This isn’t new information, but just in case you haven't heard, the University of Washington is a top-notch university for its STEM-related undergraduate programs (science, technology, engineering, and math), garnering a prestigious reputation for their capacity-constrained majors that the best and brightest students compete for spots in. Thankfully, as the diversity within the school grows, the number of women in these STEM majors is increasing as well, and many graduates have a common goal of landing internships and eventual jobs at well-established tech companies like Microsoft, Amazon, and others based in the Pacific Northwest or Silicon Valley. Because of this, I started to wonder, “what does the path towards success in the competitive tech industry for women really look like in the long run?”

When searching for an answer to this question, I thought of Amanda Langowski, a longtime family friend of mine. When I met Amanda a few winters ago on a trip to eastern Washington, I remember being instantly inspired by her ability to engage in effortless conversation with me (despite all of my teenage awkwardness), her light-heartedness, and her ability to connect with everyone around her. After getting to know her better throughout the years, I’ve discovered that Amanda, after starting at Microsoft on a whim, is an example of someone who has taken her motivated and caring personality and put it towards success in her work. The result has been a 21-year career at Microsoft and counting, that allows her to passionately work with the interaction of people and technology, while she simultaneously navigates the ins and outs of succeeding as a woman in the expanding tech industry. As someone who’s been on a career path that thousands of young women hope to achieve in their futures, I wanted to learn more about the most important takeaways of her journey from a real perspective, as well as how she balances her work with the responsibilities of her life off-screen. 

 

1. What is the official title of your Microsoft position, and what does your job entail on a day-to-day basis?

Principal Program Manager Lead: I lead the Windows Insider Program. It's a community program that enables millions of tech enthusiasts to install preview builds of Windows and provide feedback directly to both our engineers and designers to help make impactful changes so Windows works best for them. I set the strategy for how we deliver builds, collect feedback, and communicate to Insiders (via blogs, social media, webcasts, podcasts & emails), and arrange for folks working directly on Windows to offer Insiders a deep dive into specific technology, while providing background on how some of their favorite features came to be. I lead a team of amazing individuals who engage with Insiders of social media, write blog posts outlining the new features to try with each update (called 'flights'), and triage feedback to route to engineers.

 

2. When did you experience a significant accomplishment in your career, and what continues to motivate you?
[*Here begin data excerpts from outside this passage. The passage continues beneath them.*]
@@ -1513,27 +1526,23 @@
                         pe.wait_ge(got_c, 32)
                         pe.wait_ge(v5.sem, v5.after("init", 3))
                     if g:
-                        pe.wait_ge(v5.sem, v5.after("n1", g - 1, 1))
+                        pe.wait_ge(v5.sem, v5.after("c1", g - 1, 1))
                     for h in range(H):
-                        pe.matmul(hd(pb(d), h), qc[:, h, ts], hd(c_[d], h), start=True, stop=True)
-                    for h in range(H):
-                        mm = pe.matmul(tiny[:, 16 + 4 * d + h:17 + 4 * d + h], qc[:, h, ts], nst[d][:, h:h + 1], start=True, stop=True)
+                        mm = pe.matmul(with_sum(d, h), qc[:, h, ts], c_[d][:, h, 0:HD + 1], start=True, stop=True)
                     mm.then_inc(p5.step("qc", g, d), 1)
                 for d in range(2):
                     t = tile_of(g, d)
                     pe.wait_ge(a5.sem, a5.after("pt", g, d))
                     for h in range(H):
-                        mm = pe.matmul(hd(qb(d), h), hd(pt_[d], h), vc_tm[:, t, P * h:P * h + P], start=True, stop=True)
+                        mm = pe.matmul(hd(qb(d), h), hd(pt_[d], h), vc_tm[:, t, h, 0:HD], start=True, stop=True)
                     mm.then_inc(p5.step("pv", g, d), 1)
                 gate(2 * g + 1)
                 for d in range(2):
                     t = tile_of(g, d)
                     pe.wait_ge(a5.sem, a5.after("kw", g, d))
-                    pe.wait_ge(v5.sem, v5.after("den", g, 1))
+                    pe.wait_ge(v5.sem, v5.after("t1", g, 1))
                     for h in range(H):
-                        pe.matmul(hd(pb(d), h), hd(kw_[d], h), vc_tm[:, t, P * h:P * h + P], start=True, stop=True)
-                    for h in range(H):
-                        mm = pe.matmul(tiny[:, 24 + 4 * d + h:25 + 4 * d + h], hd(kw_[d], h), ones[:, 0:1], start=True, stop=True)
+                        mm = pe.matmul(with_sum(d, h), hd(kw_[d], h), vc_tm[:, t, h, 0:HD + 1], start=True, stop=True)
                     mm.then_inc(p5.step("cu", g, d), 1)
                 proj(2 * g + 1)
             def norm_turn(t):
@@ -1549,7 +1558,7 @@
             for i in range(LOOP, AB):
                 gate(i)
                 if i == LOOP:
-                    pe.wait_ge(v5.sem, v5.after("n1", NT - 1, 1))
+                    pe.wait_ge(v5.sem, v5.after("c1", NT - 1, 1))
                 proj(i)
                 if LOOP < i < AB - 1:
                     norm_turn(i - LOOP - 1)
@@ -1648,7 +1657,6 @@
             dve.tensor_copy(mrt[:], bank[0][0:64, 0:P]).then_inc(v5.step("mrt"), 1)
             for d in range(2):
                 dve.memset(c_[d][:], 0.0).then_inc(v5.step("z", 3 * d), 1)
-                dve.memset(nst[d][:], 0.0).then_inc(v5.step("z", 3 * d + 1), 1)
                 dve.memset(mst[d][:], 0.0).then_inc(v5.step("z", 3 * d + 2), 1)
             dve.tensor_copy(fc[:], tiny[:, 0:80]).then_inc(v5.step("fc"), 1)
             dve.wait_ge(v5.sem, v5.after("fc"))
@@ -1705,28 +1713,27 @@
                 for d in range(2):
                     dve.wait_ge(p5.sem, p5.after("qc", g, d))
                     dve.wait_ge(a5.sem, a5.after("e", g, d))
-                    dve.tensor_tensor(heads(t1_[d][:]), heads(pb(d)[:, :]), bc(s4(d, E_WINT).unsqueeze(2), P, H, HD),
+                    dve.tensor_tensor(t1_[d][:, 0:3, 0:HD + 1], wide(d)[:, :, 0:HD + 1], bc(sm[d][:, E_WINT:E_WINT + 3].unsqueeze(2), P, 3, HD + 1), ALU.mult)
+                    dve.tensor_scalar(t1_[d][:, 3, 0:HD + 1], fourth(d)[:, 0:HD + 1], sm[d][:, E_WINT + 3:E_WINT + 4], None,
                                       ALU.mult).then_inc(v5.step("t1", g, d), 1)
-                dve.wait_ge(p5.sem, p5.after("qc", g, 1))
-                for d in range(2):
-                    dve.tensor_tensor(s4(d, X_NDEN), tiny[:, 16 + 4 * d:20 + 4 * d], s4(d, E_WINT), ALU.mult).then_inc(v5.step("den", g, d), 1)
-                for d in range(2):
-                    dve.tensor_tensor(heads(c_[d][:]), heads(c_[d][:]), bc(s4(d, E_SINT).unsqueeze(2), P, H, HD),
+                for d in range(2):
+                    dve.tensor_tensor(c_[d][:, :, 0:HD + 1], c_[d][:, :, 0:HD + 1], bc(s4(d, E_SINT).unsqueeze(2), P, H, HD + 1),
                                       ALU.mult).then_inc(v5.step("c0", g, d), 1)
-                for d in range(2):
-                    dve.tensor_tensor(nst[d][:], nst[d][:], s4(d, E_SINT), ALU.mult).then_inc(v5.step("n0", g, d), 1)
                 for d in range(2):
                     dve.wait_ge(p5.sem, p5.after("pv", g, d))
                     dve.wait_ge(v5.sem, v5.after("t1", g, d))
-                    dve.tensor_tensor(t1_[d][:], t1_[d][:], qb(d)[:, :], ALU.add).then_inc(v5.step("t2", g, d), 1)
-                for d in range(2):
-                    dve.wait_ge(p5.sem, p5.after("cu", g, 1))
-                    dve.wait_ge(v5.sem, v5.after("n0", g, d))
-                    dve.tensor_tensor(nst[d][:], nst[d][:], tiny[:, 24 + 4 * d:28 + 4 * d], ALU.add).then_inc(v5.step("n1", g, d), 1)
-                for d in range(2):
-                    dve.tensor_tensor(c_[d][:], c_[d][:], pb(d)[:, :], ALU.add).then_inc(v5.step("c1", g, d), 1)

I’ve been at Microsoft for 21 years, and have lots of accomplishments in my career that I'm proud of. I thrive on issues where I can take ambiguous, tough problems, and distill them into a working set of principles, goals, and actions to provide clarity for a broad set of folks to be successful in reaching a common goal. Microsoft has allowed me to really explore my career organically and take on challenges that help me grow and explore new areas that I'm interested in.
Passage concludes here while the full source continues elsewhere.